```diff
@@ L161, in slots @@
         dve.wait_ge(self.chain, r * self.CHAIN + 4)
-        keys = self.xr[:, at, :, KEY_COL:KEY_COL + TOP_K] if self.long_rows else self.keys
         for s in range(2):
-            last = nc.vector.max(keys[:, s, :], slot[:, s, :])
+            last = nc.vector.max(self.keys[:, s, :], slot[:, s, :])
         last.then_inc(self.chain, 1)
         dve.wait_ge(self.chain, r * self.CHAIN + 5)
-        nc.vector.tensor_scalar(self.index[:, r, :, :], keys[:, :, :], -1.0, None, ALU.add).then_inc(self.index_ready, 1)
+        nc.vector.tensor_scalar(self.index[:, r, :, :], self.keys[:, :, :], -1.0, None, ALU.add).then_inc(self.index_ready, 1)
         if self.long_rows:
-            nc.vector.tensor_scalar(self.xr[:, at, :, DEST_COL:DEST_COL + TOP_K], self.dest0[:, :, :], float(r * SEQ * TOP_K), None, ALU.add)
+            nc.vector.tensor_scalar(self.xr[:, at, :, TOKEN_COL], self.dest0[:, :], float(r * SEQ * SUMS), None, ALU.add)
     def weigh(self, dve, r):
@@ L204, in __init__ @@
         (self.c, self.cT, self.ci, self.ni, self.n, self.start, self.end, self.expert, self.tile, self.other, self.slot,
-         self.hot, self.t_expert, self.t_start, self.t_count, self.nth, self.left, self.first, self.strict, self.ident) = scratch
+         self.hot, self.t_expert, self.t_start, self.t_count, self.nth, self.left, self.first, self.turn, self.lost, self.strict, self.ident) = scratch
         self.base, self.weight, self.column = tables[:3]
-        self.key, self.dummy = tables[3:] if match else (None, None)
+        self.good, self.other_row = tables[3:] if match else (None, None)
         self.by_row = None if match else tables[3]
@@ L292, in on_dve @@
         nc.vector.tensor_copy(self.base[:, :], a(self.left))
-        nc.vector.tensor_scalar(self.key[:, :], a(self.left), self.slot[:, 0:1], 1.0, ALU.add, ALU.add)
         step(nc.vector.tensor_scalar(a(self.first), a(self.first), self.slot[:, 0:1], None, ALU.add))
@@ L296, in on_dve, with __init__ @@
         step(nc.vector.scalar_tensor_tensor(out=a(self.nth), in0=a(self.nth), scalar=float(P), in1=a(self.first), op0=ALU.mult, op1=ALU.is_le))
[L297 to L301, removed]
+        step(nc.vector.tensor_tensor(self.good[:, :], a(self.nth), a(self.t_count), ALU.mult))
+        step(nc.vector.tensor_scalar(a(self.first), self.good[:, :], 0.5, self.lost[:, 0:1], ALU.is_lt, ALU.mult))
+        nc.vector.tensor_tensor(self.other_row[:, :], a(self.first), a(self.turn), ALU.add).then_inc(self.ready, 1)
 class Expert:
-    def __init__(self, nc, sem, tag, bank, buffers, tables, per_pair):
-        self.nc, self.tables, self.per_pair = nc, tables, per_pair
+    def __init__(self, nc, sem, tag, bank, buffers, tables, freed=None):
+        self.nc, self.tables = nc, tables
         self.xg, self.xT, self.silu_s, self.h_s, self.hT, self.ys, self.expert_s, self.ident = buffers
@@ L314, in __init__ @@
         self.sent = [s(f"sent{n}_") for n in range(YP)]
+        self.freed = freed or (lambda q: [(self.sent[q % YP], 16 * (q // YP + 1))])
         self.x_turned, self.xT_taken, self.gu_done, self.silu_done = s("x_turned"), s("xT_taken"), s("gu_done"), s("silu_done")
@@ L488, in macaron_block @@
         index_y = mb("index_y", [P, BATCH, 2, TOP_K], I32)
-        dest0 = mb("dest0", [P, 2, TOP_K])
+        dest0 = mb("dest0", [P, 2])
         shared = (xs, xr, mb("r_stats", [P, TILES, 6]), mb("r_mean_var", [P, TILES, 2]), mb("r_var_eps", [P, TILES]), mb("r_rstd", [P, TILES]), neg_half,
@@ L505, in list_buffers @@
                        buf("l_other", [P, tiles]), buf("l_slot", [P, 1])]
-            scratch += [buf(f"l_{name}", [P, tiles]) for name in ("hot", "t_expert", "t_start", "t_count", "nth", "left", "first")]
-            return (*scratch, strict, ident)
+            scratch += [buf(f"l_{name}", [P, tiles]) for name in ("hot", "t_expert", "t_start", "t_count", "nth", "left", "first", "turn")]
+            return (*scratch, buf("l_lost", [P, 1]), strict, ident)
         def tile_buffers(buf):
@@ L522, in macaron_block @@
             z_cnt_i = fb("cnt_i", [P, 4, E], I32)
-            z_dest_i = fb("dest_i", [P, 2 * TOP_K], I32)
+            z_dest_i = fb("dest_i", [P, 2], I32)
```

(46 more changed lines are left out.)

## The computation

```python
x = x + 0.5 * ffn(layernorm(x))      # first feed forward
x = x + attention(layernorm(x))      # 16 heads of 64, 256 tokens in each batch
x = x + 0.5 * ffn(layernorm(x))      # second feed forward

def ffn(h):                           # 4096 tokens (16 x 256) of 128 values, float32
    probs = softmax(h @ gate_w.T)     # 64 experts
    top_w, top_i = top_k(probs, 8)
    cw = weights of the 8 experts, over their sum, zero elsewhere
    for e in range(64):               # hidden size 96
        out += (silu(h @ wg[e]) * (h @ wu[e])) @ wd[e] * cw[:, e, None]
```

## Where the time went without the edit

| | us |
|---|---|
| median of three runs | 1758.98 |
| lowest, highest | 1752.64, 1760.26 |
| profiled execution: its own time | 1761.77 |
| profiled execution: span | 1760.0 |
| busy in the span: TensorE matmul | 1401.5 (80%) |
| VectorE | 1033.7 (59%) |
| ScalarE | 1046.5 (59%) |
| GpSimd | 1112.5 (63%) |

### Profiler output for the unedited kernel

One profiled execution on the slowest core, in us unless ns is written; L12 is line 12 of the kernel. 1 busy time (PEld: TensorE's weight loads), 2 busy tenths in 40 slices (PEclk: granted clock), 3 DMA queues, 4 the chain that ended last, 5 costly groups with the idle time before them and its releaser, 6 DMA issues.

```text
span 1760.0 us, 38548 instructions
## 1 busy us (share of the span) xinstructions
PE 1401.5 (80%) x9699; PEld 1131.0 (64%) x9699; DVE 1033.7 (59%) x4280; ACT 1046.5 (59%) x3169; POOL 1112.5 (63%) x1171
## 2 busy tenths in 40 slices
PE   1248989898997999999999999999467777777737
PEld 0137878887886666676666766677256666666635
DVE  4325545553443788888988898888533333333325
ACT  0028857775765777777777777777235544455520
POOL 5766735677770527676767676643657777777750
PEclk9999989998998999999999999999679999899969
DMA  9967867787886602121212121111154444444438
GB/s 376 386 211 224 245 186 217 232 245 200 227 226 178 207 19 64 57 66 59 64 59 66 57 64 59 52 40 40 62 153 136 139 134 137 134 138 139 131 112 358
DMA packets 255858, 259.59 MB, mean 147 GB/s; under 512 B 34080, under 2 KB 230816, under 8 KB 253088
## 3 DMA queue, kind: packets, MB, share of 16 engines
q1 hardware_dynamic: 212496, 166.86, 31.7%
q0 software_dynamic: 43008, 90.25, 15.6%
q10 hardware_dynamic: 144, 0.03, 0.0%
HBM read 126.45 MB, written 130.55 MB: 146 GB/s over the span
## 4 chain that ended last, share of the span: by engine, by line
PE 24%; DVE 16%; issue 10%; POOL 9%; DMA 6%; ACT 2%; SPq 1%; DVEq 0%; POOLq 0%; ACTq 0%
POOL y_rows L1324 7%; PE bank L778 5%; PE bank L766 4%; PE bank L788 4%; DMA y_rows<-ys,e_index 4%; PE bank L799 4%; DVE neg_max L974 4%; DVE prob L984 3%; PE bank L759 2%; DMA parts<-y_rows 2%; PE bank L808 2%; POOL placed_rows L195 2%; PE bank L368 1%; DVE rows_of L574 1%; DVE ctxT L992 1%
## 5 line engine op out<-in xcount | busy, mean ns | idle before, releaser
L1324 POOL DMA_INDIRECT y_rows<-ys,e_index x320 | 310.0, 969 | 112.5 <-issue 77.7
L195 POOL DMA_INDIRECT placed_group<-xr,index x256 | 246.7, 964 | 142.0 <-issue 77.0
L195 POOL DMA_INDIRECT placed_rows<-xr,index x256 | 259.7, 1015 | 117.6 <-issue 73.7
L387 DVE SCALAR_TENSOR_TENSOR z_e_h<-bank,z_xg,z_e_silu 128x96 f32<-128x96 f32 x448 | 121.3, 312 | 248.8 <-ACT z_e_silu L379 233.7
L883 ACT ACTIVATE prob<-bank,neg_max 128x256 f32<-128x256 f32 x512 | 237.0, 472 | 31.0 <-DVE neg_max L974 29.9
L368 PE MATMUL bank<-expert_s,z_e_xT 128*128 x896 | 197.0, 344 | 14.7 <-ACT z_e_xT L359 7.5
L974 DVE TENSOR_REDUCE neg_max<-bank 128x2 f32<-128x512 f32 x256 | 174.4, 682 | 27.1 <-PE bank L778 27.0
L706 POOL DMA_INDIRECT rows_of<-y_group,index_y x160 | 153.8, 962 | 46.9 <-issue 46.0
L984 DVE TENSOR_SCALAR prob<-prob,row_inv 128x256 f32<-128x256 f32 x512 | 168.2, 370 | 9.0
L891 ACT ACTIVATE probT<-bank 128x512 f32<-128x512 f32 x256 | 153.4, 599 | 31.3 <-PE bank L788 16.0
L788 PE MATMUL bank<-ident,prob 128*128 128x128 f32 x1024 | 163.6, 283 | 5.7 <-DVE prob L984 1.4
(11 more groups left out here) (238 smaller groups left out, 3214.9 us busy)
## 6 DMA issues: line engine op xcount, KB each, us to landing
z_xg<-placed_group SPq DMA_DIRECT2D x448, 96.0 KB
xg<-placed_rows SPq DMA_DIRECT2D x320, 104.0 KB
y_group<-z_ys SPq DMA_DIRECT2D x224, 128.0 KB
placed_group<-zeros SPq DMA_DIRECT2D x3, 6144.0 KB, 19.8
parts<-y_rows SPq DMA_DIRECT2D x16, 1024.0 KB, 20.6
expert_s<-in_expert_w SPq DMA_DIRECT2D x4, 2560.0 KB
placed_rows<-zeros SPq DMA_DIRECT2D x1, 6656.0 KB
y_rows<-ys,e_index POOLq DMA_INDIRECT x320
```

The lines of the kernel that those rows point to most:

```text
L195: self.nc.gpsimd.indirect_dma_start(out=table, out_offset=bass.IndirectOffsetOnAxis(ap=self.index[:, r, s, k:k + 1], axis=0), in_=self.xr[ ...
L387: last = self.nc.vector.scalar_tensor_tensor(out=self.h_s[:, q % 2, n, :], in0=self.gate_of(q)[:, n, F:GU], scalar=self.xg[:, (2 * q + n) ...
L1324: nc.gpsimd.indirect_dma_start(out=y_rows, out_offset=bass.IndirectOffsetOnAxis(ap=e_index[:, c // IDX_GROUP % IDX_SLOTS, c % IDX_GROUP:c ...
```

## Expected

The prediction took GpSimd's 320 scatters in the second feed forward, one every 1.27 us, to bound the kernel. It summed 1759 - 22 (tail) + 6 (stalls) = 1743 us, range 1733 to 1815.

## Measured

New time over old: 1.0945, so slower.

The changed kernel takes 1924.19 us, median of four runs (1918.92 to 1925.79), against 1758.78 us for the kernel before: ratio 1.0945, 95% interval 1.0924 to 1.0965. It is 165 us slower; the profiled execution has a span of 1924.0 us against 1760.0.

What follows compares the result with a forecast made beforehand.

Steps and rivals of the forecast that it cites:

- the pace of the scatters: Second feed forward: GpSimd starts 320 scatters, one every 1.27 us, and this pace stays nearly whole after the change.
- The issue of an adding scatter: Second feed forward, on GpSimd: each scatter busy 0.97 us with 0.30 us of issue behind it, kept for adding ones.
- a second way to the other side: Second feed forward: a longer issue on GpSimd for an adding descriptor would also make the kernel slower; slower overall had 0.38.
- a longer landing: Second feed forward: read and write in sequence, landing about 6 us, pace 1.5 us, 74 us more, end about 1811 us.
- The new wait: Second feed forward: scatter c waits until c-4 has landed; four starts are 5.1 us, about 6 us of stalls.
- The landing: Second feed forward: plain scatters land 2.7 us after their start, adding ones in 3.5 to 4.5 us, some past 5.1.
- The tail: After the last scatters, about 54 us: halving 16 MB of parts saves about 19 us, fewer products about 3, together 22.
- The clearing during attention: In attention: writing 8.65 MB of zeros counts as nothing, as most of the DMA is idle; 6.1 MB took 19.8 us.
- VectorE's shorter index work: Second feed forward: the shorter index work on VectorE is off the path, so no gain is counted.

*Task goal:* How many lines in the listing above contain "changed"? Give only the number.

*The completed task:* 2